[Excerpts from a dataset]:
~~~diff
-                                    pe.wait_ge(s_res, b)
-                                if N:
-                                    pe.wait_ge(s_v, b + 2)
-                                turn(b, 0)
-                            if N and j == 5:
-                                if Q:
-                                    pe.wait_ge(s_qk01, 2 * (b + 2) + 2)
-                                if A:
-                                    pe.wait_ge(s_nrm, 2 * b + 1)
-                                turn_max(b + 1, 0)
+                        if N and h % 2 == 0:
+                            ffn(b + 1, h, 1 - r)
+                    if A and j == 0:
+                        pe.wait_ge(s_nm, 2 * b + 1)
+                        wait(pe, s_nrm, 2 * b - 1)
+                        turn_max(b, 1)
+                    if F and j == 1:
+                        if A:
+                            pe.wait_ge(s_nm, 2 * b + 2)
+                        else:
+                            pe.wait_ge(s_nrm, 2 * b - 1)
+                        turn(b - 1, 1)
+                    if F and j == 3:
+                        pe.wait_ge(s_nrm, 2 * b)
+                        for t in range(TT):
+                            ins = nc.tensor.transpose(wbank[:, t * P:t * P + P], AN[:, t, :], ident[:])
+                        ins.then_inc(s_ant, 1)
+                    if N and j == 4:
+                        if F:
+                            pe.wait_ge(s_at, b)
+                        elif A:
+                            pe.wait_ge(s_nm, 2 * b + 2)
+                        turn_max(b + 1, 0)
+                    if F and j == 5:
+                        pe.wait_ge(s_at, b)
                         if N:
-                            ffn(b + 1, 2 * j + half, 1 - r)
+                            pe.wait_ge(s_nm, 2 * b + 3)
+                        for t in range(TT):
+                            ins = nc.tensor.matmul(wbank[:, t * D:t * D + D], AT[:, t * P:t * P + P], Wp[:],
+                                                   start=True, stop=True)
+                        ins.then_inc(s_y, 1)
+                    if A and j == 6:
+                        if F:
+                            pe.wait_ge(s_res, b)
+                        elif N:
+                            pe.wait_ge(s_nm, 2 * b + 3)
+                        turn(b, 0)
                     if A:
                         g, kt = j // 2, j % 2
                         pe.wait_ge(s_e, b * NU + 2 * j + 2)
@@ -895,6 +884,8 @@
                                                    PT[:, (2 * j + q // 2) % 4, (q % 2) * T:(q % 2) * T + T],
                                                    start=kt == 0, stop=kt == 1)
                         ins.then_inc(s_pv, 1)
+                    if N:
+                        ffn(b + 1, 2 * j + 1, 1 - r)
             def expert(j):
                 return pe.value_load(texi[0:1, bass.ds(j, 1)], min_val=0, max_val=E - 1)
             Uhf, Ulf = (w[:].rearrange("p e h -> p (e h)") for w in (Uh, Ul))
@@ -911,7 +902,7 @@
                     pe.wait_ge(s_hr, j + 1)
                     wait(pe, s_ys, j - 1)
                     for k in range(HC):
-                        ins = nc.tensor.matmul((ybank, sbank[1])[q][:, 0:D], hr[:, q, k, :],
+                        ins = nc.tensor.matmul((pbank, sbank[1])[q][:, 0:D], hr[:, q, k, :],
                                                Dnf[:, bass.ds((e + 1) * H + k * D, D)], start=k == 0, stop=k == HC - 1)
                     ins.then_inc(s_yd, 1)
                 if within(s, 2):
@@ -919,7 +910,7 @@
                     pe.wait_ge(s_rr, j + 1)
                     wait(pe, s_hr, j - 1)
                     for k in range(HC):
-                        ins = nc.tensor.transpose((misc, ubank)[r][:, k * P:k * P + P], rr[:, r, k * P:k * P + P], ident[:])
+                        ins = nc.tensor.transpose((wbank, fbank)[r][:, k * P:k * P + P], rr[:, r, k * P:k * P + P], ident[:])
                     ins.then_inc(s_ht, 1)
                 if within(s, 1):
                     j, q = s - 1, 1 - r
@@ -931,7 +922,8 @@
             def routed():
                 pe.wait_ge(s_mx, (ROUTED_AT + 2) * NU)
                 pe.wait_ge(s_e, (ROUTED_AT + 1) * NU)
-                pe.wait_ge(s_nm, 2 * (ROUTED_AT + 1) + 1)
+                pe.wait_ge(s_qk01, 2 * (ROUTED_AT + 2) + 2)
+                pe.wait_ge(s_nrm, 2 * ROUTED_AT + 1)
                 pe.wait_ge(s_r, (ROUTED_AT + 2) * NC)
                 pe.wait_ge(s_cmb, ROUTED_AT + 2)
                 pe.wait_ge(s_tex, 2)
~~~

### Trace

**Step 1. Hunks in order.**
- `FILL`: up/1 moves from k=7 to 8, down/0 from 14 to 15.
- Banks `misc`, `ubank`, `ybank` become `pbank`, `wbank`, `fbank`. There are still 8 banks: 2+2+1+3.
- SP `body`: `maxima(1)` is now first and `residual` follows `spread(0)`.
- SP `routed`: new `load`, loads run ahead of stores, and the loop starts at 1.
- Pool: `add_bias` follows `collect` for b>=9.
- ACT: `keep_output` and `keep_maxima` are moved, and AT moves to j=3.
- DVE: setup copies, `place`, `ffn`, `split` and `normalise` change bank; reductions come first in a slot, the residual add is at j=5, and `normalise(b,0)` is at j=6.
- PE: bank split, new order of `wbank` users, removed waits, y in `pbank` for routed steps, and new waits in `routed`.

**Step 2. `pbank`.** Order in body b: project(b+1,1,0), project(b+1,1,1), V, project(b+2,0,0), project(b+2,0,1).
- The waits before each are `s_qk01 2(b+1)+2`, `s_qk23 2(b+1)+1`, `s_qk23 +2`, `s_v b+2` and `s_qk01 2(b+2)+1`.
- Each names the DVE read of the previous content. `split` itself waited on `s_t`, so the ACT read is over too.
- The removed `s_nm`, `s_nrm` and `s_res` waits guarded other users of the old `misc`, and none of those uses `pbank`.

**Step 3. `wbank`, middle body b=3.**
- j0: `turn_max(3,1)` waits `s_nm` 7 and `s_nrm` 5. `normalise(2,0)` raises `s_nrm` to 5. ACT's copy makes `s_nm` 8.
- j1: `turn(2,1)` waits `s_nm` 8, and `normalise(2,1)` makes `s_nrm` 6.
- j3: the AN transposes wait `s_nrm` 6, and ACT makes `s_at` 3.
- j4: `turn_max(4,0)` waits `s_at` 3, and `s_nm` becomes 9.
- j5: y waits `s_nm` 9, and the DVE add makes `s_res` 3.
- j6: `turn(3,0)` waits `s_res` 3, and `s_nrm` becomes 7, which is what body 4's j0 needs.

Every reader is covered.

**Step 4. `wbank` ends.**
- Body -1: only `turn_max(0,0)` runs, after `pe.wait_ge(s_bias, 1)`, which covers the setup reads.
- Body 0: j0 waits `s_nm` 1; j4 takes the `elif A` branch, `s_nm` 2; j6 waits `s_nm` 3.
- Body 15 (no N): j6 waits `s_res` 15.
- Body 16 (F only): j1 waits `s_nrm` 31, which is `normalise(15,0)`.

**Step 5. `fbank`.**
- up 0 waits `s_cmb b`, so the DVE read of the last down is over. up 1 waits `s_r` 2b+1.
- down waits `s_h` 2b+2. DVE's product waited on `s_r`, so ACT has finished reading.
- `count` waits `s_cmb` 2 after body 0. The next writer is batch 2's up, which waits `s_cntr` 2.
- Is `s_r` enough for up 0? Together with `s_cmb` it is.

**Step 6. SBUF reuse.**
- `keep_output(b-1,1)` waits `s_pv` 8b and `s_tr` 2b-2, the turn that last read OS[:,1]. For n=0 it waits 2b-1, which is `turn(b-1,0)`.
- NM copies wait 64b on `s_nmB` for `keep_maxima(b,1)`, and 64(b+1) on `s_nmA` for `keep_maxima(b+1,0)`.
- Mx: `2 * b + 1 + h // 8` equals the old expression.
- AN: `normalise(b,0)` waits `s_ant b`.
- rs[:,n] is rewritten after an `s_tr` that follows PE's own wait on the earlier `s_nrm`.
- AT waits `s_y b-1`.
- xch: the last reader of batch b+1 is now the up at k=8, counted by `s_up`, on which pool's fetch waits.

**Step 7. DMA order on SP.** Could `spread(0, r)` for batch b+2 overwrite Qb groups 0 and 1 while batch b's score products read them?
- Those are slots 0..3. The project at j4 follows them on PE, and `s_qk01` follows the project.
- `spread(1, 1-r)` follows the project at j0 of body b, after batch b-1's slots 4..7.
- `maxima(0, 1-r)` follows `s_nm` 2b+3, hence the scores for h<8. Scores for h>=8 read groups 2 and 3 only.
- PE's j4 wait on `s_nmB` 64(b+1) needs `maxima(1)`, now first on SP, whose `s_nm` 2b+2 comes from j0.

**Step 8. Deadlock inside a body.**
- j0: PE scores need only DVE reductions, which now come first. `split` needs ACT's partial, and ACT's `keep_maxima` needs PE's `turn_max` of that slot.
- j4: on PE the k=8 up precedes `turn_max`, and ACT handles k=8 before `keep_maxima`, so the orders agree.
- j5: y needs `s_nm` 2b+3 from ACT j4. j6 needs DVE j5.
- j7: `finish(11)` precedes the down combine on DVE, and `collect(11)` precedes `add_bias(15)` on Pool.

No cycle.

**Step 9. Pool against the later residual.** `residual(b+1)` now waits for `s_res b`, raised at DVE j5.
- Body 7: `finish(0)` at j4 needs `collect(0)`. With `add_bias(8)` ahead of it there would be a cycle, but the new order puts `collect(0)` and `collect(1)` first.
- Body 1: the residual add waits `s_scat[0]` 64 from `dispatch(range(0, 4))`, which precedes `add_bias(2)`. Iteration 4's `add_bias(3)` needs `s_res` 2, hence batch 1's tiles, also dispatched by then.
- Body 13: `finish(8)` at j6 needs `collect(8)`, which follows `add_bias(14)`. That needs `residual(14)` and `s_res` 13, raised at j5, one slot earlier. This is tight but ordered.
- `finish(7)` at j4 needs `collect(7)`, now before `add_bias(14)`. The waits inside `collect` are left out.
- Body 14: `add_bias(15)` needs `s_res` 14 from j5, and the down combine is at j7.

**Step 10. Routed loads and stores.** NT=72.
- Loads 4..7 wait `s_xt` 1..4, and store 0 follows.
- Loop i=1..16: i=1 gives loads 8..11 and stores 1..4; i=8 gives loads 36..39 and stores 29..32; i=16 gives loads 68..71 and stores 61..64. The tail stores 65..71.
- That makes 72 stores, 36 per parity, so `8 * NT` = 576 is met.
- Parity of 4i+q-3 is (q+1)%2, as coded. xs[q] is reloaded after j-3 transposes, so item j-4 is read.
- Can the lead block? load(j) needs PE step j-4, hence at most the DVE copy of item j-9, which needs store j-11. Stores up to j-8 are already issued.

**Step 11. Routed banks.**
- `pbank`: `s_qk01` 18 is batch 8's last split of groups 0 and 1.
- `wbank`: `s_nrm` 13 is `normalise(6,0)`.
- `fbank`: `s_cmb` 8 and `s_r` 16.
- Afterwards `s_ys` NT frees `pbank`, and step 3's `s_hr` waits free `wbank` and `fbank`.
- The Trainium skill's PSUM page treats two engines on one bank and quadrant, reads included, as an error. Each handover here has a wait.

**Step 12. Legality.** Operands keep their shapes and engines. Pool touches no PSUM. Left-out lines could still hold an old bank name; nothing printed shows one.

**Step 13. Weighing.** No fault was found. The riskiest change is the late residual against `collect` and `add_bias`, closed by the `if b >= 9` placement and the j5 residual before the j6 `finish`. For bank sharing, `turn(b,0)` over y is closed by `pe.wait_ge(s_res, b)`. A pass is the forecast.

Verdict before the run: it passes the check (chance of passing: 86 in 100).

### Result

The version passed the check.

[Problem to solve]: Set down, exactly as they appear above, all lines from the one that has "- That makes" down to the one that has "is the forecast.", including those two and no others.

[Exercise result]:
- That makes 72 stores, 36 per parity, so `8 * NT` = 576 is met.
- Parity of 4i+q-3 is (q+1)%2, as coded. xs[q] is reloaded after j-3 transposes, so item j-4 is read.
- Can the lead block? load(j) needs PE step j-4, hence at most the DVE copy of item j-9, which needs store j-11. Stores up to j-8 are already issued.

**Step 11. Routed banks.**
- `pbank`: `s_qk01` 18 is batch 8's last split of groups 0 and 1.
- `wbank`: `s_nrm` 13 is `normalise(6,0)`.
- `fbank`: `s_cmb` 8 and `s_r` 16.
- Afterwards `s_ys` NT frees `pbank`, and step 3's `s_hr` waits free `wbank` and `fbank`.
- The Trainium skill's PSUM page treats two engines on one bank and quadrant, reads included, as an error. Each handover here has a wait.

**Step 12. Legality.** Operands keep their shapes and engines. Pool touches no PSUM. Left-out lines could still hold an old bank name; nothing printed shows one.

**Step 13. Weighing.** No fault was found. The riskiest change is the late residual against `collect` and `add_bias`, closed by the `if b >= 9` placement and the j5 residual before the j6 `finish`. For bank sharing, `turn(b,0)` over y is closed by `pe.wait_ge(s_res, b)`. A pass is the forecast.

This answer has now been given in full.